The Mishna in Avos, 5:7, never once states that the wise person is smart, intelligent, bright, or talented. Instead, Tehillim 19:8 teaches us, HaShem’s Torah fills the simpleton, the humble empty vessel, with wisdom. Where you find these seven traits, there you will find wisdom – go seek it out!

All the created things merge as branches receding into the trunk that is inside of this moment, this day, haYom, this point of time my friend, Rabbi Benyamin ha Cohen H., shlit’a, calls the liminality: An infinite contained within the finite and as this author understands, the “black fire over white fire” of the holy R’M’B’M’s, z’t’k’l, statement in the introduction to his holy commentary on our Torah.

The thing, which is in the heart and mouth to do, this moment, seemingly connected to all other moments, here you find the shoresh, the root of the individual wherein lies your name, our Source.

Rebuke Becomes Humility. On the Occasion of My Father’s, a”h, Yahrzeit.

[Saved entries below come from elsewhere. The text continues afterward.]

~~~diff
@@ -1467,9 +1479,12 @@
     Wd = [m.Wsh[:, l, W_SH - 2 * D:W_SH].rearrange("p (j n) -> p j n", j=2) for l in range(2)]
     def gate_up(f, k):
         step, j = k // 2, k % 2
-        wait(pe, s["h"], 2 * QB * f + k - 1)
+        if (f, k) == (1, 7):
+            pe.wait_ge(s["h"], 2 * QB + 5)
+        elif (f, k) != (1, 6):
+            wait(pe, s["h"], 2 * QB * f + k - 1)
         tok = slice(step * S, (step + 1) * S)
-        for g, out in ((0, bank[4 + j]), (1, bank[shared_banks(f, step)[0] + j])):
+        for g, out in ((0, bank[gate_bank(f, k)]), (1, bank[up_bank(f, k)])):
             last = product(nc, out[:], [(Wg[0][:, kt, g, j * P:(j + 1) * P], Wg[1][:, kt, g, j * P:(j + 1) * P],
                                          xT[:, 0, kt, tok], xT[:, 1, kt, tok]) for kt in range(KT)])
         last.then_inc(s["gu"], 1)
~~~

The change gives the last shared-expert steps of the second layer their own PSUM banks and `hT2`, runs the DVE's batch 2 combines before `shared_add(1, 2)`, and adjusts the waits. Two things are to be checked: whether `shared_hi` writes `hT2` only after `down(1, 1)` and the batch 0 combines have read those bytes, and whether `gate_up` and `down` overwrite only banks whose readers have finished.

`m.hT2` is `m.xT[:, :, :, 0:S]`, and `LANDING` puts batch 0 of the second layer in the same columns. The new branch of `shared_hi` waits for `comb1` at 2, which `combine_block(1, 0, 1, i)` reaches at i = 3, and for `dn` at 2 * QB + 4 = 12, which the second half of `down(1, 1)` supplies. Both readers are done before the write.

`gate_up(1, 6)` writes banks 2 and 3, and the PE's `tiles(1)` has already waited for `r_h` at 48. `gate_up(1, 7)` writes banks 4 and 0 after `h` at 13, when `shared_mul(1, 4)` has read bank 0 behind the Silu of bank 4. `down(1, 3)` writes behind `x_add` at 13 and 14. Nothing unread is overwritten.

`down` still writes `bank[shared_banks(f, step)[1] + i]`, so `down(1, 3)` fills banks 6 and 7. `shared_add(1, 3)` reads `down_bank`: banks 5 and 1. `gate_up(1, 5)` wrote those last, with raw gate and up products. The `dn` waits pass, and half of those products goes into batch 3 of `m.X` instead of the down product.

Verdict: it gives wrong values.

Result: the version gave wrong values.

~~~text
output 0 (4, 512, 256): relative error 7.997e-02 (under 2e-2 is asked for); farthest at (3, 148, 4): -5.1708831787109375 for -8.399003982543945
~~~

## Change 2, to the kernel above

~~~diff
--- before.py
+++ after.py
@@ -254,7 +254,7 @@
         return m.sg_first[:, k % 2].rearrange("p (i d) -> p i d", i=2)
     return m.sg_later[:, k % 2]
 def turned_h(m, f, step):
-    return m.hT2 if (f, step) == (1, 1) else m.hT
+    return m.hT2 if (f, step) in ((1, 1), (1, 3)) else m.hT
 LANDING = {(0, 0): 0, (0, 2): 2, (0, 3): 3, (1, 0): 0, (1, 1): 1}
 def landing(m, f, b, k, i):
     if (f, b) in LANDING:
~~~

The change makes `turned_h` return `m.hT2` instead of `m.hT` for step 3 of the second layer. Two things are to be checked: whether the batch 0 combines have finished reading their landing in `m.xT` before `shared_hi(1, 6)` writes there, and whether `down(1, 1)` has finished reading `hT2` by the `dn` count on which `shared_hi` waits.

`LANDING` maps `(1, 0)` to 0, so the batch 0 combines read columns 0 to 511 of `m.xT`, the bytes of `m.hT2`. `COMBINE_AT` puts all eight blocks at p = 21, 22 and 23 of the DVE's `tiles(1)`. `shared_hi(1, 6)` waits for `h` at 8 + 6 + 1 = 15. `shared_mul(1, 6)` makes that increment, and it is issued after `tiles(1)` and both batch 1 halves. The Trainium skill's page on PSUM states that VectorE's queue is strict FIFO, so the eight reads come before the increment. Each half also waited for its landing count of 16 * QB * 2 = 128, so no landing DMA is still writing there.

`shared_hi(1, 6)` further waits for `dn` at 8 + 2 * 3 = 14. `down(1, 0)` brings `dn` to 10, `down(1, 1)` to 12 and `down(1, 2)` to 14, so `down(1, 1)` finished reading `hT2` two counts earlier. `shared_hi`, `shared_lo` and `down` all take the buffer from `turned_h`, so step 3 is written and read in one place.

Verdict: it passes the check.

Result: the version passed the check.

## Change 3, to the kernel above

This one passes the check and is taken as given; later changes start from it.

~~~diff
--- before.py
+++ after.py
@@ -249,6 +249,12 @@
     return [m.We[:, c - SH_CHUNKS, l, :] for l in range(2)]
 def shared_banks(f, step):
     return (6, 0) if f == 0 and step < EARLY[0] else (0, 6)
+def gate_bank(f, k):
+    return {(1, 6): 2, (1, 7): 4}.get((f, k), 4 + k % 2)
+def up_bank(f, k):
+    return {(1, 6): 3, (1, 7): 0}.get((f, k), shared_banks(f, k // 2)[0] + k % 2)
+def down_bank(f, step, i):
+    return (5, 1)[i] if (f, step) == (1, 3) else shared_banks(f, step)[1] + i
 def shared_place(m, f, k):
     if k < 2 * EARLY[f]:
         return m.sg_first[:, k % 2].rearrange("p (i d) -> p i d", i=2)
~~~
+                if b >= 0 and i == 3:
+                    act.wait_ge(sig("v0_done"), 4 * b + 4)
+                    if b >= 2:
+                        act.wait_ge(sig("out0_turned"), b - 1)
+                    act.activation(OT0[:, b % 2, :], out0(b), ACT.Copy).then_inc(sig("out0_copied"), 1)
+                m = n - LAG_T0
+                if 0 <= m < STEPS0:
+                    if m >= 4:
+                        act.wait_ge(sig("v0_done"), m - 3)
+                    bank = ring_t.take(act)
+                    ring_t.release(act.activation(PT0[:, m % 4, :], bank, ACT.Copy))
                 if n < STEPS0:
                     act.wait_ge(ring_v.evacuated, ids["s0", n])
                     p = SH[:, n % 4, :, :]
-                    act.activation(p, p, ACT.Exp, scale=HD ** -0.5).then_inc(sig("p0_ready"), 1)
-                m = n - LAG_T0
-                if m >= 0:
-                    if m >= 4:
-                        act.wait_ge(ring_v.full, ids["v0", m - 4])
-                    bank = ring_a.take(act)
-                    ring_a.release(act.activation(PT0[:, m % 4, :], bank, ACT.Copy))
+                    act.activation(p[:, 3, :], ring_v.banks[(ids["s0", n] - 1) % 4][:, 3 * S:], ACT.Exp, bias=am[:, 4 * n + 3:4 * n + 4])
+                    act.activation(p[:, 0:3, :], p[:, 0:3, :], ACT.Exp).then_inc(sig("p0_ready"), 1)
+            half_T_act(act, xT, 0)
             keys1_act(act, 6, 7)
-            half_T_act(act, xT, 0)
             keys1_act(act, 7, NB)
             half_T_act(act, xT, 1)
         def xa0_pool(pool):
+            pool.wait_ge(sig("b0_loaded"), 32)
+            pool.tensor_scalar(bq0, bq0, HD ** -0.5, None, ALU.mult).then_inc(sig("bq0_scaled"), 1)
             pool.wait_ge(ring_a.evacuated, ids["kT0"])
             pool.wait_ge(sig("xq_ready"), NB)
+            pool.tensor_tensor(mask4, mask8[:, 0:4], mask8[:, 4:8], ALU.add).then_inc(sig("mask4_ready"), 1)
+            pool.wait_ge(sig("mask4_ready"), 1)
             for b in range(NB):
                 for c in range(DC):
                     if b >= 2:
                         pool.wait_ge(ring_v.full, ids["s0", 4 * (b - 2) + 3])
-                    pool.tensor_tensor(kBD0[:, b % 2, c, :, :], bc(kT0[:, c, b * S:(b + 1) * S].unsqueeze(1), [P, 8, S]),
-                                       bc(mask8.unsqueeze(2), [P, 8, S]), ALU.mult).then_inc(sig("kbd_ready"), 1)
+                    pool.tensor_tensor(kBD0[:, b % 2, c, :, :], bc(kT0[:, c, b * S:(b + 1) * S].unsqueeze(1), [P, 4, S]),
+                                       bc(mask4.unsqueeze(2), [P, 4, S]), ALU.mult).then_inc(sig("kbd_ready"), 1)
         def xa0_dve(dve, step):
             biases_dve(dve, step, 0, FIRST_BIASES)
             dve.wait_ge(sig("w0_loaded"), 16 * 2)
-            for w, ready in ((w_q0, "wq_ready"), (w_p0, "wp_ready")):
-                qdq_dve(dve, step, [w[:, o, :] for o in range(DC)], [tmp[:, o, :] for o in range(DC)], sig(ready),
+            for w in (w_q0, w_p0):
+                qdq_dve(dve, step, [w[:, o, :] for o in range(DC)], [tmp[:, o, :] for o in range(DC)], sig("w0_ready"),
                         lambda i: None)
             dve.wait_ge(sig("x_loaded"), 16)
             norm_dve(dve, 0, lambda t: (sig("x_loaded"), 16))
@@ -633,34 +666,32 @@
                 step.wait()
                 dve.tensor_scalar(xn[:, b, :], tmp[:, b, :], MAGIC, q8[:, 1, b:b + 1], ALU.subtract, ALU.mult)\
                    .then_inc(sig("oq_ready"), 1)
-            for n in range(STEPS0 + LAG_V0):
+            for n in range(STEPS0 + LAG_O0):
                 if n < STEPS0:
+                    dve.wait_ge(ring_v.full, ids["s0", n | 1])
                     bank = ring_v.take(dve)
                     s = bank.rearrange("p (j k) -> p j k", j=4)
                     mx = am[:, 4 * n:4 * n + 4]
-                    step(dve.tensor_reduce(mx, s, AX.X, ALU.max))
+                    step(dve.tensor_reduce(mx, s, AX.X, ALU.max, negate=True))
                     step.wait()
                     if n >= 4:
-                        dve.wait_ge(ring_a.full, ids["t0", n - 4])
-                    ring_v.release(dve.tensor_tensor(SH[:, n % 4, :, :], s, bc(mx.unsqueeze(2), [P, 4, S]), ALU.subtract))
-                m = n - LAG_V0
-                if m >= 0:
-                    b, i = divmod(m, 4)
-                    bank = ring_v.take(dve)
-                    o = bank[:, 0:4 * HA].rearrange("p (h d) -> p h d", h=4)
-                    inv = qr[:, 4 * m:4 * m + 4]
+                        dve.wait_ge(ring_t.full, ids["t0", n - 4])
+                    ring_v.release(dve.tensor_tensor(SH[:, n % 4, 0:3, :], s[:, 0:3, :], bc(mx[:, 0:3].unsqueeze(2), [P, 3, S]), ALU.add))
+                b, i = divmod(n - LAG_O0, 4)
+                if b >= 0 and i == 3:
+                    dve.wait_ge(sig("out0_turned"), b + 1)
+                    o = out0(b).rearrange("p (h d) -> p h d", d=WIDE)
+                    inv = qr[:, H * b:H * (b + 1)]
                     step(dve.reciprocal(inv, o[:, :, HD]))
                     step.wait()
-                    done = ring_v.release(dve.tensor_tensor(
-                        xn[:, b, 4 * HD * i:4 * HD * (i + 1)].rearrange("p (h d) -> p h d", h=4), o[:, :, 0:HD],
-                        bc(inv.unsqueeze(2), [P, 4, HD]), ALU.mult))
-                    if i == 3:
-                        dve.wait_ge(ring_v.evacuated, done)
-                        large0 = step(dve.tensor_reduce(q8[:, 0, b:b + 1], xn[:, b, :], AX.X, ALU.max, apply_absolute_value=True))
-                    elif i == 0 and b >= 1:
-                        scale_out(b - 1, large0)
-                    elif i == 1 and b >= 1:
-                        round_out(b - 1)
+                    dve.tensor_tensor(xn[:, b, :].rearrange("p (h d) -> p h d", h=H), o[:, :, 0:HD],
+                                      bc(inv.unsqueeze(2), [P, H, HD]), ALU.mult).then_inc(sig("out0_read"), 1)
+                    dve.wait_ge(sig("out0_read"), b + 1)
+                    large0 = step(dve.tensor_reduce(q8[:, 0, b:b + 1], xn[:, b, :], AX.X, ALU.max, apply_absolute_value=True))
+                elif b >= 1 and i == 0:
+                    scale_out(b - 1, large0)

Generally it would be hard to derive a halachic position from fiction since it is the nature of story telling to skip over the tedious details that make up most of our lives and instead focus on particularly engaging, heroic sized events or actions, problems, and relatively immediate solutions and the like, in a moment close knit with all of the substantial details conveniently included. Like cherry picking on the basketball court, the conditions are set up for a solution and, honestly, that is a part of great writing. In reality, life actuates slowly with innumerable dynamics at play and nearly infinite variables manifesting their influences, and the results of our decisions can scarcely be measured against what we left behind. There is no resolution like the kind story writing affords. We are simply bound by halacha and emunah, bitachon, for clarity.


In Parshas Shemini, 10:3, the possuk states, just after Aharon’s two sons were consumed with their incorrect offerings, “And Moshe said to Aharon: He spoke this, G-d, saying, “By those close to Me am I sanctified and before the face of all my people I will be honored (glorified). And Aharon was silent.”

Here, Moshe is rebuking his brother, Aharon who had just witnessed his sons consumed by Divine fire and made a lesson for all of Israel, but rather than cry out or complain, he was silent. Because of this silence, Aharon merited to receive directly from G-d a parsha  of the Torah and Ch”Z”L state, as this author learned out from Rabbi Mordecai Miller, z’t’k’l, that this teaches us, one who is silent before their teacher’s rebuke or instruction merits to become a decisor of law for Israel, a posek.

By Moshe, the possuk in BaMidbar, 12:3, states, “The man, Moshe, was incredibly humble, from among all of the humans dwelling on the Earth.” He stood apart from every other person in his humility.

In the Mishnah of Pirke Avos, 1:12, the Ch”Z”L state, be as a “student” of Aharon, love shalom, PURSUE shalom, loving people and bringing them closer to Torah, which is instruction, light, and ultimately, life.

The world is defined by halacha, and as with all other matters, there is a general, practical application, which is halacha l’maaseh, and a specific application which is how a matter, within normative halacha, is defined, including the words we use.

Often, we are not “humbled,” when caught suddenly in err, rather, we are rebuked, having spoken generally and incorrectly regarding a particular halacha, though no need for an actual halacha l’maaseh was warranted anyway, instead we had indulged in speculative reasoning full of over ripe confidence and unbridled waxing of opinions over matters measured to most exacting degrees through often dire environments by our greatest masters. In the Chovos HaLevovos, the holy author states that the generations of the Mishna and Gemara did not speculate over halacha but instead spent the majority of their time pursuing the refinement of their characters and only convened to poskin when questions unknown at the time came forth. They would then decide, following the majority view, in order to return to the quiet introspection Torahdic meditation offers.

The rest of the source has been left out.